(EXERCISE DATA)

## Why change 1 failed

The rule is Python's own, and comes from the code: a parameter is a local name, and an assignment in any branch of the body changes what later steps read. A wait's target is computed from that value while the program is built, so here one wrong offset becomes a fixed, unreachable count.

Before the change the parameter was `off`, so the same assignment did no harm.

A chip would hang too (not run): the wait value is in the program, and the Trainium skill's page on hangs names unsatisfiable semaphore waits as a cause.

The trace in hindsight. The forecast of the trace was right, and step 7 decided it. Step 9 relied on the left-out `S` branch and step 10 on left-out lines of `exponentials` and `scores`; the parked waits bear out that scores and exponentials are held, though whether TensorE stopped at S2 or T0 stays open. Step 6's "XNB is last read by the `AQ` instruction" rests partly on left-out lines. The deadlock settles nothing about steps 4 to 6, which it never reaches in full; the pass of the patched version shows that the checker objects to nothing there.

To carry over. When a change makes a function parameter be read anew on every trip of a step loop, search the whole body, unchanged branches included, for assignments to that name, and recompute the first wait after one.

(End EXERCISE DATA)

▶ **WHAT IS BEING ASKED**
Everything starting at the line containing "The rule is" and ending at the line containing "Before the change" in the records above should be repeated exactly, and only that.

▶ **WRITTEN RESPONSE**
The rule is Python's own, and comes from the code: a parameter is a local name, and an assignment in any branch of the body changes what later steps read. A wait's target is computed from that value while the program is built, so here one wrong offset becomes a fixed, unreachable count.

Before the change the parameter was `off`, so the same assignment did no harm.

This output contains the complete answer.